What do the two numbers mean?
### Plot
Since we used the `pandas` library to import our data frame, we can use one of the built-in methods that apply to data frames to plot a histogram.
Here, we create a histogram by calling the `hist()` method on the `nsfg` data frame and by specifying the column `AGER`, the age of the responding participant.
```{python}
#| label: nsfg-hist
#| echo: true
nsfg.hist(column = "AGER")
plt.show()
```
### Your turn 1
Now, let's customize the plot by changing some parameters in the `hist()` method.

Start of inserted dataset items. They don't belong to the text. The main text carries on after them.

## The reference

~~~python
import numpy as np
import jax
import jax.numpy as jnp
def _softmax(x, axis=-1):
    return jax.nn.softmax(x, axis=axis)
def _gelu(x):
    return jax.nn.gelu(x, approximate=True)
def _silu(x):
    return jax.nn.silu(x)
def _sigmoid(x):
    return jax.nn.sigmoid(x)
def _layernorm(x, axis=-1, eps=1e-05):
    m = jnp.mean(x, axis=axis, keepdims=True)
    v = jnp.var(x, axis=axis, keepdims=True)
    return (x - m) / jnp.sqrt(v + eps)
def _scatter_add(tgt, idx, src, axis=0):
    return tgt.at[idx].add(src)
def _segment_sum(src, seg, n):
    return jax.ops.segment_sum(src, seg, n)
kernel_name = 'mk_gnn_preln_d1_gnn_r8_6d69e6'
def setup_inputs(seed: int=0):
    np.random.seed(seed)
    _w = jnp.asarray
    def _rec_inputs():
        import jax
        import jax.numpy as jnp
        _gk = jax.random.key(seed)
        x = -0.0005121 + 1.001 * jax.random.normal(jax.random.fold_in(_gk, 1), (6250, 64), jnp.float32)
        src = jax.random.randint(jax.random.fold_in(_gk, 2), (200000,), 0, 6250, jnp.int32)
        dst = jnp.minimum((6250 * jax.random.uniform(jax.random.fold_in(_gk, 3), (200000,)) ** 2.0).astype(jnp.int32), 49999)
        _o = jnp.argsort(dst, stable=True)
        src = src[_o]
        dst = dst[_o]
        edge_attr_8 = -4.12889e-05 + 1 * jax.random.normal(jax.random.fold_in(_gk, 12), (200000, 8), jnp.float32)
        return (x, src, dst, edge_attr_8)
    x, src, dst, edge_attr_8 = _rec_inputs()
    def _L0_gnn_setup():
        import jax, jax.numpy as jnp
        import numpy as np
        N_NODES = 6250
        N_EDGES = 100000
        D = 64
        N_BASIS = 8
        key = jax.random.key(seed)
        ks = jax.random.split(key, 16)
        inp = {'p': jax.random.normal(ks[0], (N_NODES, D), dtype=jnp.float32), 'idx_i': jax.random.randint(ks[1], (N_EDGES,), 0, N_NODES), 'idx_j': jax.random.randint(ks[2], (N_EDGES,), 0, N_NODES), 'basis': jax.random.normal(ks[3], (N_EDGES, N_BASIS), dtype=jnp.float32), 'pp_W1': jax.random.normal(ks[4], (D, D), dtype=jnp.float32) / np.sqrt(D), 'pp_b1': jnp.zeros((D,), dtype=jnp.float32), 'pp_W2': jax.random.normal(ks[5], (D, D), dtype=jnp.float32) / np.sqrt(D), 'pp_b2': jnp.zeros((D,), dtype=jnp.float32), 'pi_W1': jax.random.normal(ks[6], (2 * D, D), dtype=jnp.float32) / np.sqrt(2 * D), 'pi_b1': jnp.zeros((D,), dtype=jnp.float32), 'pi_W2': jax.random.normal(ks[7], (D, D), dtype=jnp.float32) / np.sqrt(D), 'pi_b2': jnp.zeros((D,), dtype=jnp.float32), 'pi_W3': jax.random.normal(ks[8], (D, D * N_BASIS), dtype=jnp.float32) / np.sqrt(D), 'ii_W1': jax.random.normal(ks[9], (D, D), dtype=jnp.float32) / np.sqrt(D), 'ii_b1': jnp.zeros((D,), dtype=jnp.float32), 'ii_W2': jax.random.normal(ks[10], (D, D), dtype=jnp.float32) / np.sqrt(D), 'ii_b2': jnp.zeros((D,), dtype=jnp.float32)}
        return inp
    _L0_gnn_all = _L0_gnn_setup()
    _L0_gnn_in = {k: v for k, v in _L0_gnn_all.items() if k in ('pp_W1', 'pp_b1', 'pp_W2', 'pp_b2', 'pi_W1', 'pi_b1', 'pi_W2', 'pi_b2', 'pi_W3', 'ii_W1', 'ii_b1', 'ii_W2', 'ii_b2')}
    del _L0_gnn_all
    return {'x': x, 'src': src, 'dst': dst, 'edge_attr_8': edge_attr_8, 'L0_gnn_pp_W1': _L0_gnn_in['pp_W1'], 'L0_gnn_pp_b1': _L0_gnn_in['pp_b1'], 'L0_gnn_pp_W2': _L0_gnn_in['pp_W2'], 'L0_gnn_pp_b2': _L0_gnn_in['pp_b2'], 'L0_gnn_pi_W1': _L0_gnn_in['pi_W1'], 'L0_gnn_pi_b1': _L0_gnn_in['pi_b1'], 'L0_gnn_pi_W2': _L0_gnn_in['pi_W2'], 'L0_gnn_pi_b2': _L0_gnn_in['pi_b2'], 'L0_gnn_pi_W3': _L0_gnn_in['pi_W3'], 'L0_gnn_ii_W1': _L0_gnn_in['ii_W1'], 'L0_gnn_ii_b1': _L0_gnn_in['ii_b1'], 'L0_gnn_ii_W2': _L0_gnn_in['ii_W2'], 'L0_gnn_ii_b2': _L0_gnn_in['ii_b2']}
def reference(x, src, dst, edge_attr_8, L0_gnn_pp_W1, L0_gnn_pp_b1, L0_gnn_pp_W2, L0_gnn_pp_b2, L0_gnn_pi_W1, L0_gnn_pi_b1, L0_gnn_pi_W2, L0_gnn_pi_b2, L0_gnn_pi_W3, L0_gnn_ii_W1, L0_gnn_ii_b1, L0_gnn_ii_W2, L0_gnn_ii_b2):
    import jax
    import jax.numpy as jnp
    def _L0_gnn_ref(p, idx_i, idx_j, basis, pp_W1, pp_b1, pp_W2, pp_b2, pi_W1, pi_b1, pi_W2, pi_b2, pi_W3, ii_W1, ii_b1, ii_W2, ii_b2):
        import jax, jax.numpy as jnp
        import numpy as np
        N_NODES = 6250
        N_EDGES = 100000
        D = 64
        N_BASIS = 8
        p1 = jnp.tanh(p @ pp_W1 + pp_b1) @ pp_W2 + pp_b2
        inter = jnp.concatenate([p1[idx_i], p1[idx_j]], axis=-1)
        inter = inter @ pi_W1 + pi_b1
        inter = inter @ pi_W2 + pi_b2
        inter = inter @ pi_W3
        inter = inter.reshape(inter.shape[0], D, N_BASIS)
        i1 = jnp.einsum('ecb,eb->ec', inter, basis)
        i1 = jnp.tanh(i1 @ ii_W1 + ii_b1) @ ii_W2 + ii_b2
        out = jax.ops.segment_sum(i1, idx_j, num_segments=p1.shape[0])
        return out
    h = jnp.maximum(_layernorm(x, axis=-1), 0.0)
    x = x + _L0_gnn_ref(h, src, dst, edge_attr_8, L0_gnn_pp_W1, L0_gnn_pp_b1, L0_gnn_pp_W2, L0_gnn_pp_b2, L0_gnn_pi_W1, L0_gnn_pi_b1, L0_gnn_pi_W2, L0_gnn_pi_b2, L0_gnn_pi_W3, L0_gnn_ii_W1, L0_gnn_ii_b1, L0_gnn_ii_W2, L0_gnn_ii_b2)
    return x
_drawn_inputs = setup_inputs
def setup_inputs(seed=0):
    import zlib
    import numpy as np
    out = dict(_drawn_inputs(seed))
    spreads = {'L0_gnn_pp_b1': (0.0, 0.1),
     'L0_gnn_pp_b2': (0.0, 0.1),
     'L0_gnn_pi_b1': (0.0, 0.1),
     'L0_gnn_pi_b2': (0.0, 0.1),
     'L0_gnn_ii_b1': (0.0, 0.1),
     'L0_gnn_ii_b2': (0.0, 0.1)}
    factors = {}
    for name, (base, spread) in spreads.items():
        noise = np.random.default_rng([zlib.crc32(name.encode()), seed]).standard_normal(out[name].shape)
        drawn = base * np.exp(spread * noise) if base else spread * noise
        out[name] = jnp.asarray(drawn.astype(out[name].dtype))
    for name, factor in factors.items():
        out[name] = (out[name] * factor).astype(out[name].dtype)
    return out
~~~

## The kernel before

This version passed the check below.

Add change the number of bins to some larger number like 20, 25, or 30 (the default is 10), by changing `LARGE_NUMBER` to a different number.
```{python}
#| label: change-bins
#| echo: true
LARGE_NUMBER = 35
nsfg.hist(column = "AGER", bins = LARGE_NUMBER)
plt.show()
```
### Your turn 2
Now, try a smaller value, less than 10.
Change the code below to try this.
```{python}
#| label: change-bins-smaller
#| echo: true
SMALLER_NUMBER = 5
nsfg.hist(column = "AGER", bins = SMALLER_NUMBER)
plt.show()
```
What do you notice?
### Your turn 3
Let's look at the histograms by `RELIGION`, like we did in class on [2025-04-01](https://psu-psychology.github.io/psych-490-data-viz-2025-spring/slides/wk11-2025-04-01-more-ggplot.html).
```{python}
#| label: hist-ager-by-religion
#| echo: true
nsfg.hist(column = 'AGER', by = 'RELIGION')
plt.show()
```
Modify the code below to create a set of histograms by some *other* variable that you choose (change `VARIABLE_YOU_CHOOSE` in the code below.)

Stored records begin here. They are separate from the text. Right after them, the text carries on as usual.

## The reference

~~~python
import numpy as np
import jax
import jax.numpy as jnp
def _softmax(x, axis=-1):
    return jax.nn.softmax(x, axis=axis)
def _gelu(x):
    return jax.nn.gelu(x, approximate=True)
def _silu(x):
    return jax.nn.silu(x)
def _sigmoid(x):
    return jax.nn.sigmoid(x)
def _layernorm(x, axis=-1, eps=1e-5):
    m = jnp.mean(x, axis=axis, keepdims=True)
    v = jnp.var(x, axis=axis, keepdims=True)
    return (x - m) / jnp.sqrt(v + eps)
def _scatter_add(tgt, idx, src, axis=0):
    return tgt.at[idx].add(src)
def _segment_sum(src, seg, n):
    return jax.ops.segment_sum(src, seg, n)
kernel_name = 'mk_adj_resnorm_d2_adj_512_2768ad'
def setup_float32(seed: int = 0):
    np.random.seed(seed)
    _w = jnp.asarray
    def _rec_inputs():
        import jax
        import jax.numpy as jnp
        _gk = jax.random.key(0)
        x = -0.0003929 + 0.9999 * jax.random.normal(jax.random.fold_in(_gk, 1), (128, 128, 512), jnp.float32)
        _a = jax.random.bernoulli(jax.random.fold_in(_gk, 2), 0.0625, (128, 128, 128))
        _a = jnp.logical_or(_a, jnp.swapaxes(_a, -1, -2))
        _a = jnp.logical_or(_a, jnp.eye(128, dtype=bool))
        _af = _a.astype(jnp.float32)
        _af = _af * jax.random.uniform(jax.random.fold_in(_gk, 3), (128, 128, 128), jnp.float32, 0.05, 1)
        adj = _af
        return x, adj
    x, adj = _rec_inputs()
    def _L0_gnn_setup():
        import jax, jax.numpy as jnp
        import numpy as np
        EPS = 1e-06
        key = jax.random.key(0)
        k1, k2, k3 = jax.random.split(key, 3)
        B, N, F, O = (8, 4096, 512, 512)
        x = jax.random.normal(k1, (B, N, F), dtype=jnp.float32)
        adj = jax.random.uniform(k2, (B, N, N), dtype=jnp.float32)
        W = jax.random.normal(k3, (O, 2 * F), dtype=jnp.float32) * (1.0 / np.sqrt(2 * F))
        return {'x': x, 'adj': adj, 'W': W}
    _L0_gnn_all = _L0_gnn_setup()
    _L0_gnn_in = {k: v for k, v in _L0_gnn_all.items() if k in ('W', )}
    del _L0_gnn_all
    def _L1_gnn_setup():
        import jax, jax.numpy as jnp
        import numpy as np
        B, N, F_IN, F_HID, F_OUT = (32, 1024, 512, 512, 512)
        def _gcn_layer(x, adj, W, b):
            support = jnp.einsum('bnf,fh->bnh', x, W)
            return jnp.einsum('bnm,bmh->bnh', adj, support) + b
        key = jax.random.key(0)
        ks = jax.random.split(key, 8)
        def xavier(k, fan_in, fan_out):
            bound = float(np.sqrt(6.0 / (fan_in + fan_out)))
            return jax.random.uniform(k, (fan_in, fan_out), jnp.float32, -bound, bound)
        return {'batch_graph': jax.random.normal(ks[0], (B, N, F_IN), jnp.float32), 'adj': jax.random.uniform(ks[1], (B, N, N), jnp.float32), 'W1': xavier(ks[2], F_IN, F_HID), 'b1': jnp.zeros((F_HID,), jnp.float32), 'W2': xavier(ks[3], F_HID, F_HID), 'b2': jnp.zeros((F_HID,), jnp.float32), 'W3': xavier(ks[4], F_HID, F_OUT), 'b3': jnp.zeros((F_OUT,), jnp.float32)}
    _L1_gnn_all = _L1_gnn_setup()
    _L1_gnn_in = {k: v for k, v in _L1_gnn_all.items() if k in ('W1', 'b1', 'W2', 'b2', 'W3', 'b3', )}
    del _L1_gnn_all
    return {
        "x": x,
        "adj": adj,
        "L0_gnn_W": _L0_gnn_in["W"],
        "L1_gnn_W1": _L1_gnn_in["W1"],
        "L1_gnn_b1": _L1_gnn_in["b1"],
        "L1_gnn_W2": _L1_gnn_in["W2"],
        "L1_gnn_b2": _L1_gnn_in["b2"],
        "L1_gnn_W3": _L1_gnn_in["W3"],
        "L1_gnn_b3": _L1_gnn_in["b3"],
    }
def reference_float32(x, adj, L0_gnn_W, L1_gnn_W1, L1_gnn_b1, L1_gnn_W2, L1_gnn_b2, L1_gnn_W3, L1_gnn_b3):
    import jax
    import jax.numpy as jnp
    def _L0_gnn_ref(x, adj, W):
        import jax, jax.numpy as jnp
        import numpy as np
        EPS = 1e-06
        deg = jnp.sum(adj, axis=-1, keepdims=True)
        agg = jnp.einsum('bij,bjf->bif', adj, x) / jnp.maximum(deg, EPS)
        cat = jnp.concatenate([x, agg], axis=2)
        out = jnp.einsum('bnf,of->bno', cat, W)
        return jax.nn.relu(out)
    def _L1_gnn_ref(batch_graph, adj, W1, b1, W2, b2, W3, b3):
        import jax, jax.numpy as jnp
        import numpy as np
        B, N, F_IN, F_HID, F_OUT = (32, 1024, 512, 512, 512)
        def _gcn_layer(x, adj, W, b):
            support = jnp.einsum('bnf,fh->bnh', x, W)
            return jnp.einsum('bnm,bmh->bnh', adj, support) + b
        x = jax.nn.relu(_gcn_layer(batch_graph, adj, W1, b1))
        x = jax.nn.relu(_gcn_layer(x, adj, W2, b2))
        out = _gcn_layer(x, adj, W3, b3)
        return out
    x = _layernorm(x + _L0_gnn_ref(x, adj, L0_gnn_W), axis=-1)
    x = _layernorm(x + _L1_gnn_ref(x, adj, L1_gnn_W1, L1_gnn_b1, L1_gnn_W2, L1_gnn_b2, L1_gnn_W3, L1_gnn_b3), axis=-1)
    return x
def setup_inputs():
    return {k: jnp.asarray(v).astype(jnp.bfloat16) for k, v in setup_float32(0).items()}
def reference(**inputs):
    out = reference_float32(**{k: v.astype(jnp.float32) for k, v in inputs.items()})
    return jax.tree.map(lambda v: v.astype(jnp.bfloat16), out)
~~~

Make sure to look at the [codebook](https://psu-psychology.github.io/psych-490-data-viz-2025-spring/include/pdf/2022-2023-NSFG-FemRespPUFCodebook.pdf) to make sure that the variable you choose makes sense.
::: {.callout-warning}
Make sure to put the variable you choose in quotations.
:::
```{python}
#| label: hist-students-choice
#| echo: true
VARIABLE_YOU_CHOOSE = 'BABYSEX'
nsfg.hist(column = 'AGER', by = VARIABLE_YOU_CHOOSE)
plt.show()
```
### Your turn 4
Finally, experiment with changing some of the default parameters like `grid` (values can be `True` or `False`), `xrot` (rotation of x axis labels) or `yrot` (rotation of y axis labels).
```{python}
#| label: hist-students-choice-2
#| echo: true
MY_XROT = 0
nsfg.hist(column = 'AGER', by = 'RELIGION', xrot = MY_XROT)
plt.show()
```
What do the numbers for age represent? Consult the [codebook](../include/pdf/2022-2023-NSFG-FemRespPUFCodebook.pdf) for clues.
### Your turn 5
Finally, try to modify the code below to make a plot focusing on variables of your own choosing.
::: {.callout-important}
You'll need to edit `plottype`, `MAIN_VARIABLE`, and possibly `by = RELIGION`.
You will also need to change `eval: false` to `eval: true` to *evaluate* the code and generate the figure.
:::
```{python}
#| label: figure-student-choice
#| eval: false
#|
nsfg.plottype(MAIN_VARIABLE, by = 'RELIGION')
plt.show()
```
## Submit {-}
1. The code you wrote in following the steps above.
2. The results of running your code.
3. Answers to the questions about the figures and comments about what you observed.